> _Exercise requirements_
Filter this material down to the lines that hold "overwrites", copying each one.

> _Material supplied_

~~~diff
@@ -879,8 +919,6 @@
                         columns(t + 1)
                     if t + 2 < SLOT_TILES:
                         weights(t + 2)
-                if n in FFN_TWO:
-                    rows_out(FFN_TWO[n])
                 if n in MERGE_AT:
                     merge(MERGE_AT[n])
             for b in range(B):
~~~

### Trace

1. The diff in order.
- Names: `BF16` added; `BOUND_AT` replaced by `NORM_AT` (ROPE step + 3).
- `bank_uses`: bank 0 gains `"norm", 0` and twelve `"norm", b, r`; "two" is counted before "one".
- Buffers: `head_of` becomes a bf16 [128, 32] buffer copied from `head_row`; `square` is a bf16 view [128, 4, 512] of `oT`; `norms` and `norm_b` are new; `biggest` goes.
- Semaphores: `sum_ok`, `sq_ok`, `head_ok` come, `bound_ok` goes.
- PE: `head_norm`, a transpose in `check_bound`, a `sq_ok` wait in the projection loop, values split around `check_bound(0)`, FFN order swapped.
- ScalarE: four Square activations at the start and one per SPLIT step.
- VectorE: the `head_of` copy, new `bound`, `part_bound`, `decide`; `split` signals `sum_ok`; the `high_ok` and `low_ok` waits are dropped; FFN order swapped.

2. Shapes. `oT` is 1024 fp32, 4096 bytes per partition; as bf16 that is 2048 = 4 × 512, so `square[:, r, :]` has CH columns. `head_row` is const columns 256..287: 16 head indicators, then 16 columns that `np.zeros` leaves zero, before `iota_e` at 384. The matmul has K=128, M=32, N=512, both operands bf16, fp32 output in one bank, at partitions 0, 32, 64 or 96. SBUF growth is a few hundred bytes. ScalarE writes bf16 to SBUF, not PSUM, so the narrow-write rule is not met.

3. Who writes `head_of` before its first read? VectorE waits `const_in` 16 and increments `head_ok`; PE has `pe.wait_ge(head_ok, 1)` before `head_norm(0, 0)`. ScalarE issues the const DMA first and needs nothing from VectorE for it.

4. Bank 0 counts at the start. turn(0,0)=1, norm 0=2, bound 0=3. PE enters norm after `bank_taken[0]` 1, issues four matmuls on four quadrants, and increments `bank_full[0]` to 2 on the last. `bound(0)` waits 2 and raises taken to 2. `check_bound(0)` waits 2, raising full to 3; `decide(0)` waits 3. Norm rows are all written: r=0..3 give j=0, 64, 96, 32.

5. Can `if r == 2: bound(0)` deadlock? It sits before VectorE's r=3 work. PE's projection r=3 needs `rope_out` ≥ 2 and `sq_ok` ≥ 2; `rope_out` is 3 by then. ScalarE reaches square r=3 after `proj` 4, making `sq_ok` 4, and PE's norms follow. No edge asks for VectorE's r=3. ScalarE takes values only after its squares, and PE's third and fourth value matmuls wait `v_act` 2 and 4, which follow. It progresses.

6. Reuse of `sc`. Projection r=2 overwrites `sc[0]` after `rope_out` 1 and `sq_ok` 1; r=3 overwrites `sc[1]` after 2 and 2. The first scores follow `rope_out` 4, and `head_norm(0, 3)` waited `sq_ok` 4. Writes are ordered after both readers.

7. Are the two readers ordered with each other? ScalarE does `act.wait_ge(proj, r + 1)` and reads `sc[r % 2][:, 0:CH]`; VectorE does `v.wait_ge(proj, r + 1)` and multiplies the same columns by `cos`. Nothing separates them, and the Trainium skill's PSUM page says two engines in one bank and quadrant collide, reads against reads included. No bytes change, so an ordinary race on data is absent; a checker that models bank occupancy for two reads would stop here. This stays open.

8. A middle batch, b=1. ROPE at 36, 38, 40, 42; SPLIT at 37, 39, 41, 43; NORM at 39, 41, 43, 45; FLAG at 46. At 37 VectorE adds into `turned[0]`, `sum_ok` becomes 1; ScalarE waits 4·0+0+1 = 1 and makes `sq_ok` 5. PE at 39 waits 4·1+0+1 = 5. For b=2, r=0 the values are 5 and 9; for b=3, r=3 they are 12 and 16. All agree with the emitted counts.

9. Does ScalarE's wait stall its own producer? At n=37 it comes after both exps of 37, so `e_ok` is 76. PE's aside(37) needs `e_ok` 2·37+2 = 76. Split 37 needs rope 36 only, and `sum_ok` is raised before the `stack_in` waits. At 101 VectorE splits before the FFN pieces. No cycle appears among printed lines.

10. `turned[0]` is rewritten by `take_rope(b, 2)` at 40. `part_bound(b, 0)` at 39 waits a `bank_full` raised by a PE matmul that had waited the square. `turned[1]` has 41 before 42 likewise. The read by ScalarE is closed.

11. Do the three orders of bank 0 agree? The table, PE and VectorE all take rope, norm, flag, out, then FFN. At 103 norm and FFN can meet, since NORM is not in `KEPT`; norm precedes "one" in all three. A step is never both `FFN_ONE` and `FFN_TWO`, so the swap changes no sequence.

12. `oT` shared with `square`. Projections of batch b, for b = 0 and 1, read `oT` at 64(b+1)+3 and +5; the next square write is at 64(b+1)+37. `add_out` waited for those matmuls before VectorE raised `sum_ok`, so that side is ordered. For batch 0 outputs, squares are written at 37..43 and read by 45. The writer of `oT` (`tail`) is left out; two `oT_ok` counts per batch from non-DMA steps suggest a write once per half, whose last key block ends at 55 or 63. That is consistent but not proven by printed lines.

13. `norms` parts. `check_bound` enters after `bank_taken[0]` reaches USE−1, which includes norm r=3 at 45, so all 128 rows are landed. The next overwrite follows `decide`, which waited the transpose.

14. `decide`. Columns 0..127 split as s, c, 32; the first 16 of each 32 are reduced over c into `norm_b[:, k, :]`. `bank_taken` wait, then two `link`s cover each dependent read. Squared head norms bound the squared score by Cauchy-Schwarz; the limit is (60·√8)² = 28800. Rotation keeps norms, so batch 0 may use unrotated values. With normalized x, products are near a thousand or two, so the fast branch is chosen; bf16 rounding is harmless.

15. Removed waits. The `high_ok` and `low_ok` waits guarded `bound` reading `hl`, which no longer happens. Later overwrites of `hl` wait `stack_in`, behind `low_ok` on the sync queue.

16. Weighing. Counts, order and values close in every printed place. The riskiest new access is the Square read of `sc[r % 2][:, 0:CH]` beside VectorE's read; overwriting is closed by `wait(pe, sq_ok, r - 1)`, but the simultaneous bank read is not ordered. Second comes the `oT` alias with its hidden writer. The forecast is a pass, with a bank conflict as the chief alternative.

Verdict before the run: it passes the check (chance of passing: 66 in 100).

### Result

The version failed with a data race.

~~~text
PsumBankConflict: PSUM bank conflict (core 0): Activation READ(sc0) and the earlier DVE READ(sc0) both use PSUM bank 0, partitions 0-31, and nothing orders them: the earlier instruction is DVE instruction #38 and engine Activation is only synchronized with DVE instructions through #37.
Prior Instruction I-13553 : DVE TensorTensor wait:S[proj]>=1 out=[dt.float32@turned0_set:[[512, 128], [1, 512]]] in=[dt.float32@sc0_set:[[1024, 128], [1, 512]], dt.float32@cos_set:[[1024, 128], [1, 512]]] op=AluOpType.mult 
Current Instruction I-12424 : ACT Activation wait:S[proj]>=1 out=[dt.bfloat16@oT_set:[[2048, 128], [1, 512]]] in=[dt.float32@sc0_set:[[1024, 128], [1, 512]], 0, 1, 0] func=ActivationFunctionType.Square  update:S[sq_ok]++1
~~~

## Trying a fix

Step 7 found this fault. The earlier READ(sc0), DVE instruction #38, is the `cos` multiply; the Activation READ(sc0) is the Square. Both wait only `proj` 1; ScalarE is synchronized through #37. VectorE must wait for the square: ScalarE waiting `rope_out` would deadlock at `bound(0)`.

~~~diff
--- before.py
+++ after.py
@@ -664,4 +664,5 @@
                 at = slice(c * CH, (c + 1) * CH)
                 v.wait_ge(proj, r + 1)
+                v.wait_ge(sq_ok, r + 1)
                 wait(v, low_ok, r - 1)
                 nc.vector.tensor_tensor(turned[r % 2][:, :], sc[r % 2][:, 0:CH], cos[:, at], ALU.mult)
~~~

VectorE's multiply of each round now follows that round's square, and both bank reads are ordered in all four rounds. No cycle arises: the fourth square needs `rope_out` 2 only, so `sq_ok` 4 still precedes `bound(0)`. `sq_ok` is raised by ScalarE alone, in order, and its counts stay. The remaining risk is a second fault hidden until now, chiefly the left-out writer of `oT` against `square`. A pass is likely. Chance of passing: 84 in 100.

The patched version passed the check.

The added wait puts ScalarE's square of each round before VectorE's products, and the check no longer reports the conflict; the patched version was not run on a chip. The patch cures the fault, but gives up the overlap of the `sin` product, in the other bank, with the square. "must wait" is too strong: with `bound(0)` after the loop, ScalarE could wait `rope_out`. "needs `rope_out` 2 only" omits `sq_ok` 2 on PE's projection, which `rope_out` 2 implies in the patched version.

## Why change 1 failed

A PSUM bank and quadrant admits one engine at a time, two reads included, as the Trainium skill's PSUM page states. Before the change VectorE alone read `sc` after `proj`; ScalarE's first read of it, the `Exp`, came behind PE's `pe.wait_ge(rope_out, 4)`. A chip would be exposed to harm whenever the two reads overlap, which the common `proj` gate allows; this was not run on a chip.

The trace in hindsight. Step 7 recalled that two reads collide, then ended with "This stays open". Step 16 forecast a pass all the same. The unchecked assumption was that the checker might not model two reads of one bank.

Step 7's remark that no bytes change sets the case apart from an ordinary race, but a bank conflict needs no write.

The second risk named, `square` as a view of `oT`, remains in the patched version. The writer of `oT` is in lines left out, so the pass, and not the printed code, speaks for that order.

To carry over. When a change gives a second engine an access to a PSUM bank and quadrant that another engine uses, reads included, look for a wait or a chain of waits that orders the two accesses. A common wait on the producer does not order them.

> _Output_
6. Reuse of `sc`. Projection r=2 overwrites `sc[0]` after `rope_out` 1 and `sq_ok` 1; r=3 overwrites `sc[1]` after 2 and 2. The first scores follow `rope_out` 4, and `head_norm(0, 3)` waited `sq_ok` 4. Writes are ordered after both readers.
15. Removed waits. The `high_ok` and `low_ok` waits guarded `bound` reading `hl`, which no longer happens. Later overwrites of `hl` wait `stack_in`, behind `low_ok` on the sync queue.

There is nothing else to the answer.